Although Edward Lambe's naming of the genus Edmontosaurus in 1917 was still in a relatively early phase of North American dinosaur research, representatives of this genus - according to today's concept - were discovered as early as the late 19th century and described or mentioned under other names. The earliest documented find with taxonomic relevance is a skeleton from the "Laramie layers of Dakota" (today Hell Creek Formation ), which is described in detail by Edward Drinker Cope in 1883 F under the name Diclonius mirabilis . He actually assigns this material to the species Trachodon mirabilis described by Joseph Leidy in 1856 , but uses the generic name Diclonius G coined by him in 1876 on the assumption that Leidy had discarded the name Trachodon in the meantime. In 1892 Othniel Marsh published the description of a hadrosaurid from the "Laramie layers" of Wyoming (today Lance formation ), which he calls Claosaurus annectens . The genus Claosaurus had been built by himself two years earlier on the basis of a skeleton from the " Pteranodon layers" (today Smoky Hill Subformation, Upper Coniac to Lower Campan) of the Niobrara Formation of Kansas , which he built in 1872 under the Name " Hadrosaurus agilis " had described. In a revision of the previously known "trachodontids" (i.e. hadrosaurids) of North America, John Bell Hatcher noted in 1901 due to the relatively large geographical and stratigraphic distance between the "Pteranodon layers" of Kansas and the "Laramie layers" of Wyoming and South Dakota the species Claosaurus annectens in Leidy's genus Trachodon . He does the same with Cope's “ Diclonius mirabilis ”. In 1913, four years before Edmontosaurus regalis was first described , Lambe published an article on the fore-extremity of a hadrosaurid from the same area in which the type material of E. regalis was also collected. A comparison of the teeth leads Lambe - with reservations - to assign this find to the species Trachodon marginatus, which he described in 1902 . Eleven years later, Charles Whitney Gilmore describes a new species based on the same specimen under the name Thespesius edmontoni , the genus Thespesius being established by Leidy as early as 1856. In 1926 Charles M. Sternberg , the brother of the two discoverers of the type material of E. regalis , described the youngest type material of an “Edmontosaur” under the name Thespesius saskatchewanensis from the “Lance Formation” (today Frenchman Formation) of Saskatchewan .

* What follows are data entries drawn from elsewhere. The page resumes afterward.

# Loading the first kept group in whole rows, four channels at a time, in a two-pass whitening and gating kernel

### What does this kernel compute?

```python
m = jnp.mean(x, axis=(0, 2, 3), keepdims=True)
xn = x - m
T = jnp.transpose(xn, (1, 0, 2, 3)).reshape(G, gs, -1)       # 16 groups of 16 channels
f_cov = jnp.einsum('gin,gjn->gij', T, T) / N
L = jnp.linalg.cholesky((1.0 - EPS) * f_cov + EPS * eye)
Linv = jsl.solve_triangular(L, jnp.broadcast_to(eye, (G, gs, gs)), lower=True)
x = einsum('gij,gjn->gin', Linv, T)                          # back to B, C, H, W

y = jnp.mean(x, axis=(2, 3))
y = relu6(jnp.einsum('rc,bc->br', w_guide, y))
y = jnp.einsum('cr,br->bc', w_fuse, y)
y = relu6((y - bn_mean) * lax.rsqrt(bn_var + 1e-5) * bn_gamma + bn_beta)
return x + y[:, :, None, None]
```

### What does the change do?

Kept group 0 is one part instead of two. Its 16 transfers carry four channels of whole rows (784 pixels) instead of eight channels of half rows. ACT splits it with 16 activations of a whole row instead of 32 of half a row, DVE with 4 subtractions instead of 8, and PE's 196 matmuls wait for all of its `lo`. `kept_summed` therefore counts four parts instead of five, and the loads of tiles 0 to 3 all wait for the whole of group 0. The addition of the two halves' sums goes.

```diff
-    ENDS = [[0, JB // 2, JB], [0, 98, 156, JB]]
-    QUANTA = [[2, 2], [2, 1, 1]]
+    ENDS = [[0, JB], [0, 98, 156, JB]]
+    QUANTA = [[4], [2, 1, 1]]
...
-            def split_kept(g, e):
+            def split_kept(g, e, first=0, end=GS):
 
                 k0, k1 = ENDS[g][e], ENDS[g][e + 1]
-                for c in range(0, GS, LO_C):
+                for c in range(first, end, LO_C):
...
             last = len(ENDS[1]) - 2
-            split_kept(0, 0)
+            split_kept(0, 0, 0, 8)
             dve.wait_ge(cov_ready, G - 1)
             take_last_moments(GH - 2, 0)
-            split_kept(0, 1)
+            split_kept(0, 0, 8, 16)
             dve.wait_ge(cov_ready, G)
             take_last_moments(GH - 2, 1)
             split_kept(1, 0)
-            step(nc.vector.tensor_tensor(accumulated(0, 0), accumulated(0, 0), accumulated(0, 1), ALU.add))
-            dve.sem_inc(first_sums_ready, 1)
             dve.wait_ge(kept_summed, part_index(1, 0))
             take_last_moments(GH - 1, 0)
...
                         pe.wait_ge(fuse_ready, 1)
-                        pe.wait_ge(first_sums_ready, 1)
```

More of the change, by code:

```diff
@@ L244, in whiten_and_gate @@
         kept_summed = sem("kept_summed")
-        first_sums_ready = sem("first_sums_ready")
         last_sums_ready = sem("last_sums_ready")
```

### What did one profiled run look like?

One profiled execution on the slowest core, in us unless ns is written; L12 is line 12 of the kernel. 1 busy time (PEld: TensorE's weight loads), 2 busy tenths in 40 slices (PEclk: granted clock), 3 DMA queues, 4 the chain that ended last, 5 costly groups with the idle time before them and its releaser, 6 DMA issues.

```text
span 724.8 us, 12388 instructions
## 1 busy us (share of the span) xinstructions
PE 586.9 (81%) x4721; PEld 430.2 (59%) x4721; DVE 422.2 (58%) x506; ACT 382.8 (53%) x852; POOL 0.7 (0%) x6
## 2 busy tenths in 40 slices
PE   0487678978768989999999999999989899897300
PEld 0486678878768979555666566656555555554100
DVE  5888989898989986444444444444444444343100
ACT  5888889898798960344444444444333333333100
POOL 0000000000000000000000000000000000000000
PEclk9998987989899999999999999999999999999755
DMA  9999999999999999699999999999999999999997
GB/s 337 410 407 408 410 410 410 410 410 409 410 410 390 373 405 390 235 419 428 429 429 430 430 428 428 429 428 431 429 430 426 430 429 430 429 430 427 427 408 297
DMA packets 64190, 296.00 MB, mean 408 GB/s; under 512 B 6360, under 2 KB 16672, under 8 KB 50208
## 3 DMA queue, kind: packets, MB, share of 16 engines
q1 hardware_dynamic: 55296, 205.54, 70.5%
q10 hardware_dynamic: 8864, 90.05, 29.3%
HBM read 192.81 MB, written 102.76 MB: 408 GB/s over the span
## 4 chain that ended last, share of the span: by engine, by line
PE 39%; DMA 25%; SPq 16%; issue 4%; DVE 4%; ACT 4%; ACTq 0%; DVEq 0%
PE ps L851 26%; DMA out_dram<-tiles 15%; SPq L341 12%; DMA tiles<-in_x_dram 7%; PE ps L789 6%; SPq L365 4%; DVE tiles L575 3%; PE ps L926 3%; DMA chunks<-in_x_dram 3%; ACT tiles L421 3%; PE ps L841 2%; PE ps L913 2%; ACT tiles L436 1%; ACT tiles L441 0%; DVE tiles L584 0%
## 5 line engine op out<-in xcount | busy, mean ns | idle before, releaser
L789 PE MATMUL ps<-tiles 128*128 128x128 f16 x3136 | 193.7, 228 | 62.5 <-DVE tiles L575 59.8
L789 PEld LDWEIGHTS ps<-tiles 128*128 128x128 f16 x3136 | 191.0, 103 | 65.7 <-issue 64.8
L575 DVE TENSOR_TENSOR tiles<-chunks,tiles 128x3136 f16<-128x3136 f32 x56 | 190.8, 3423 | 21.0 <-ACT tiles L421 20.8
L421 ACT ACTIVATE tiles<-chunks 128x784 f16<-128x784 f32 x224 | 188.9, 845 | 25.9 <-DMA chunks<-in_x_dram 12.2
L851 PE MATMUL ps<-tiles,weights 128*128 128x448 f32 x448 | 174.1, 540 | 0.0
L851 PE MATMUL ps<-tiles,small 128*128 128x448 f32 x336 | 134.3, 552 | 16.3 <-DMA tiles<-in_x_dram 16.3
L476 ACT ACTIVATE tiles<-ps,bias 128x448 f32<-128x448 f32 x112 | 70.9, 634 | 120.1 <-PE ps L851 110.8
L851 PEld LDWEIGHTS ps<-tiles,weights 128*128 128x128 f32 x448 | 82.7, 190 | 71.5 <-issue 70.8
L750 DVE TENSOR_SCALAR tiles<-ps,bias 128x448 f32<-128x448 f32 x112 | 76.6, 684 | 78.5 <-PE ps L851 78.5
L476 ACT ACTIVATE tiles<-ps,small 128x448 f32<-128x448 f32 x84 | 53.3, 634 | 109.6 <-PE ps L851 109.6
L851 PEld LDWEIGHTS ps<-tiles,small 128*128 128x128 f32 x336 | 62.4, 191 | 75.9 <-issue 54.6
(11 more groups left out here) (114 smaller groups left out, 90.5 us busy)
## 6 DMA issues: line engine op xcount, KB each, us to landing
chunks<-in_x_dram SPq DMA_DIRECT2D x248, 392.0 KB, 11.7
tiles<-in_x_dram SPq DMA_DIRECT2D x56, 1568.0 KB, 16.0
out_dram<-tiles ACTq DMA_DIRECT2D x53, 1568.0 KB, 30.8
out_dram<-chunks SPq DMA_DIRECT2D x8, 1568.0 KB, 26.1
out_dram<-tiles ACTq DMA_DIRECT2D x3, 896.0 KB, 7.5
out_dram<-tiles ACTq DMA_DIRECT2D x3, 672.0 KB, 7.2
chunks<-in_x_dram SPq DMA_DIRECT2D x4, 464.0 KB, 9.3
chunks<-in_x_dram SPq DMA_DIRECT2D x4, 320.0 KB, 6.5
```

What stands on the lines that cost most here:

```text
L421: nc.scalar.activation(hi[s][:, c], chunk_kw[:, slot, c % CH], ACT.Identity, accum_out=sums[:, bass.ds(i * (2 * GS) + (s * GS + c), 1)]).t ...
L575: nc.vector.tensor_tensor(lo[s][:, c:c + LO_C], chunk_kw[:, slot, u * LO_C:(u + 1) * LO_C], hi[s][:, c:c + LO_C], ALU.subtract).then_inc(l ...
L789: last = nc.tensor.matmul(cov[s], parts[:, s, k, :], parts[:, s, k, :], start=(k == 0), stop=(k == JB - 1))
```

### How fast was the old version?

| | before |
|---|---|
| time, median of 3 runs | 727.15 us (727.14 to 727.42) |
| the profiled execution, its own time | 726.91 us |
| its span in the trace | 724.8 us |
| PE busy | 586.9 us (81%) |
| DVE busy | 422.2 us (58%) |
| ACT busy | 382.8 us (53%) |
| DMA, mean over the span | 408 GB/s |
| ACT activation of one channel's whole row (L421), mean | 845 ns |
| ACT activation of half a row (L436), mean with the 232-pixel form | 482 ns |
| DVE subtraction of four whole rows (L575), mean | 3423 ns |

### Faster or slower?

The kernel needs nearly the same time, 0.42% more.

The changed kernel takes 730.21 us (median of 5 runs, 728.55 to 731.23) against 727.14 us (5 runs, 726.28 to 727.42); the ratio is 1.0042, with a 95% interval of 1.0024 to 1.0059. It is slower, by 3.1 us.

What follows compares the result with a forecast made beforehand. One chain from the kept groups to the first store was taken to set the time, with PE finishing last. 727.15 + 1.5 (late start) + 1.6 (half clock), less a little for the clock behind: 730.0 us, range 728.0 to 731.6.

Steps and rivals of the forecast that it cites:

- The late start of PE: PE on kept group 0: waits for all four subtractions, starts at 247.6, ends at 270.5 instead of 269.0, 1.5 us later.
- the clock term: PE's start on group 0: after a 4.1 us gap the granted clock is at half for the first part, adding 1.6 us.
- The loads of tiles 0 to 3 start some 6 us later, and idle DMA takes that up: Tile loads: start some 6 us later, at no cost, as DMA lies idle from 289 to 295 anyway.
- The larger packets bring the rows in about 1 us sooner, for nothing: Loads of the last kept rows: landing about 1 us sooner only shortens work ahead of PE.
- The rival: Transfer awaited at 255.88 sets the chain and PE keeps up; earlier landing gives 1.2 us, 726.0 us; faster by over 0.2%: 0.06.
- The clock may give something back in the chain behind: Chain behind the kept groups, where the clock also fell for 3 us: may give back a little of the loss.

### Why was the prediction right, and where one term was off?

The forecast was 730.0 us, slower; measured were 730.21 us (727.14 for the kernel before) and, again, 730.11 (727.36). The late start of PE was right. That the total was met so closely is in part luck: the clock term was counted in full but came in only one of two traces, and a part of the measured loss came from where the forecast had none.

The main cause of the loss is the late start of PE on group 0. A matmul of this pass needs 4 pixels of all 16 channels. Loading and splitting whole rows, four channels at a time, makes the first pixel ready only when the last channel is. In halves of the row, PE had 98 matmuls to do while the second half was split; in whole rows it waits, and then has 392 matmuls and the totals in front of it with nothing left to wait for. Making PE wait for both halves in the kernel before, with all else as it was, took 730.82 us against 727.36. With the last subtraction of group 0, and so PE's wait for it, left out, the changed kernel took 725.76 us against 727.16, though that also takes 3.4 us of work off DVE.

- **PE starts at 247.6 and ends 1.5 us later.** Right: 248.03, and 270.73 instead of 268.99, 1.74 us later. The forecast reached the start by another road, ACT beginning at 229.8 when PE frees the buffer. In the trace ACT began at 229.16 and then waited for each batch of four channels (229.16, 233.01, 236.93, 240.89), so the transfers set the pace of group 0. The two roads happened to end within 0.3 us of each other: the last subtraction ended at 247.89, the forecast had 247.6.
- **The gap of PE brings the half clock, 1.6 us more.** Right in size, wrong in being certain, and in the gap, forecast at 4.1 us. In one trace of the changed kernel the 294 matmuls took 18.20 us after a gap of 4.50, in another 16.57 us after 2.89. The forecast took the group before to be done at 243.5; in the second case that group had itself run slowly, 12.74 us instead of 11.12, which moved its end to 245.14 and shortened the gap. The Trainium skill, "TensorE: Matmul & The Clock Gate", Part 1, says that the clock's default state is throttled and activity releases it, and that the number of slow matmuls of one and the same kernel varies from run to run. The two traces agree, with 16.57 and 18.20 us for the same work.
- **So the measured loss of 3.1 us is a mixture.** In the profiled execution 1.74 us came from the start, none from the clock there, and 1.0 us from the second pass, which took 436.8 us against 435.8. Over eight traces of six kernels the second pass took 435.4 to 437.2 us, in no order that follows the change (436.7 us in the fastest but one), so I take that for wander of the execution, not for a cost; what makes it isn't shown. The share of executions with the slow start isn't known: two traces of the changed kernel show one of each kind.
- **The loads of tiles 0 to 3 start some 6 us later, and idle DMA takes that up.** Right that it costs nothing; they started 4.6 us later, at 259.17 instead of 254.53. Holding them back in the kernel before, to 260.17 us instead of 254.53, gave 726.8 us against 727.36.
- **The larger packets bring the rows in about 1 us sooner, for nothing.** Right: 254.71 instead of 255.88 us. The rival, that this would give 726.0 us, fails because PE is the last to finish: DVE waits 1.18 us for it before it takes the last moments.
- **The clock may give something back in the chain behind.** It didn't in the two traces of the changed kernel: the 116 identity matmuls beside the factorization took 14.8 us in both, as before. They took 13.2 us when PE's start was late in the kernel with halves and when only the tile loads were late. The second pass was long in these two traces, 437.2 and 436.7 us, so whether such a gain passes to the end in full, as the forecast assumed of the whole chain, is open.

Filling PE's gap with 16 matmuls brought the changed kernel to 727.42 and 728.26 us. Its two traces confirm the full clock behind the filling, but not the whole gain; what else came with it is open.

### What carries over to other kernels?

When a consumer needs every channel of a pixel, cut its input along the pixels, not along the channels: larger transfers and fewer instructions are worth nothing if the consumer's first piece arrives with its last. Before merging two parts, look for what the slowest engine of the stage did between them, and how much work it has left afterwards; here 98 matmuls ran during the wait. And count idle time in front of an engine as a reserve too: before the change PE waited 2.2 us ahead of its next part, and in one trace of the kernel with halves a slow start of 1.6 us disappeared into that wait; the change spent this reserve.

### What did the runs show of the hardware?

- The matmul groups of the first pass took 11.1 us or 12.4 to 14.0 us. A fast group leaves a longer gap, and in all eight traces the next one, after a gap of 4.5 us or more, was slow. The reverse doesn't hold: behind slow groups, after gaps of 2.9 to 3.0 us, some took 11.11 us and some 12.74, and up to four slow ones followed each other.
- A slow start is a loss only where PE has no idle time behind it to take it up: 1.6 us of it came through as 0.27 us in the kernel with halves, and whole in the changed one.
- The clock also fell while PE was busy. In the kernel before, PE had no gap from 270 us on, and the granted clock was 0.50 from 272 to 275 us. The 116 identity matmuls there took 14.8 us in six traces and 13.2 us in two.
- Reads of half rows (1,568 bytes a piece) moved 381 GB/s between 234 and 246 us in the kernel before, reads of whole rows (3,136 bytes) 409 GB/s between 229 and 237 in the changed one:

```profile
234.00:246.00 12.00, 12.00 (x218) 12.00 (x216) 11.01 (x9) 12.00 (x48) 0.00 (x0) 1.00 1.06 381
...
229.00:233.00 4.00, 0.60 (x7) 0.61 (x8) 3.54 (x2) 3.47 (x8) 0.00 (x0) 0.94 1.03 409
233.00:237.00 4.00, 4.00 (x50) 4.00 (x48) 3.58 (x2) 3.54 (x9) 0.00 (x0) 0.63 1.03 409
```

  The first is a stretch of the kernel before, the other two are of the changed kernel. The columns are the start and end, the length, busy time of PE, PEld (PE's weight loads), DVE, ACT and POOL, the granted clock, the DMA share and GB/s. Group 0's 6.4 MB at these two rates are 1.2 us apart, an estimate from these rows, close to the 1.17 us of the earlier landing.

In a comprehensive revision of the North American hadrosaurids, published in 1942 by Richard Swann Lull and Nelda E. Wright, five species of the Hadrosaurinae are placed in the specially established genus Anatosaurus , including Claosaurus annectens as a type and Thespesius edmontoni and Thespesius saskatchewanensis . They also assign Cope's “ Diclonius mirabilis ” to Anatosaurus . However, based on the relatively large stratigraphic distance between Leidy's original finds of Trachodon mirabilis (“ Judith River formation ”) and the material described by Cope from the “Laramie layers”, the two are not the same species can act. Consequently, they found the new species Anatosaurus copei on Cope's "Laramie" material . Edmontosaurus remains monotypical for the time being .

After Lull and Wright (1942) established a relatively strong similarity between the Anatosaurus species and Edmontosaurus regalis , the Soviet paleontologist Anatoli Konstantinowitsch Roshdestwenski went one step further in 1968 in a review of Kazakh hadrosaurids and declared Anatosaurus to be a younger synonym for Edmontosaurus .

In a revision of the Hadrosauridae in 1989, Michael Brett-Surman agrees with Roshdestwenski's synonymization and also reduces the number of Edmontosaurus species to one: E. annectens . He only differentiates between two differently sized morphotypes (regalis and annectens, with regalis as the larger), which in his opinion could be an expression of a sexual dimorphism . For " Anatosaurus " COPEI built it but the new genus Anatotitan , which he called "the pinnacle of evolution of Hadrosaurinae" H respectively. Furthermore, the genera Thespesius and Trachodon are declared to be nomina dubia , a view that is now generally accepted.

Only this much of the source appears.